▶ Information supplied
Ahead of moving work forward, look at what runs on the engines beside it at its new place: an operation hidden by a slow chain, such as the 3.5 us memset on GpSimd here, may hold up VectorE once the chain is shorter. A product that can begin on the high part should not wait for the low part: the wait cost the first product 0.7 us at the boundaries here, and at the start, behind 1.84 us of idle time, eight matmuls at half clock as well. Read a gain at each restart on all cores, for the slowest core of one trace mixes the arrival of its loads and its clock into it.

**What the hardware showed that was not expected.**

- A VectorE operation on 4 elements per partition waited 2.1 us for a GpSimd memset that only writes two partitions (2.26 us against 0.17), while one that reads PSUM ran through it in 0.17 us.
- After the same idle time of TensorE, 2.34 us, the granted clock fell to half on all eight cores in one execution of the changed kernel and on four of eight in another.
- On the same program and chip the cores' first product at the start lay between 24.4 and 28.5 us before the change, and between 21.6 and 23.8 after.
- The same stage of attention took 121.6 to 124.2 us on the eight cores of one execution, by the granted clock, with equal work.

▶ Problem requirements
Print only the lines that run from the start of the listing to the line bearing "was not expected.**"; please keep the first line and that last one, exactly as they appear.

▶ Response below
Ahead of moving work forward, look at what runs on the engines beside it at its new place: an operation hidden by a slow chain, such as the 3.5 us memset on GpSimd here, may hold up VectorE once the chain is shorter. A product that can begin on the high part should not wait for the low part: the wait cost the first product 0.7 us at the boundaries here, and at the start, behind 1.84 us of idle time, eight matmuls at half clock as well. Read a gain at each restart on all cores, for the slowest core of one trace mixes the arrival of its loads and its clock into it.

**What the hardware showed that was not expected.**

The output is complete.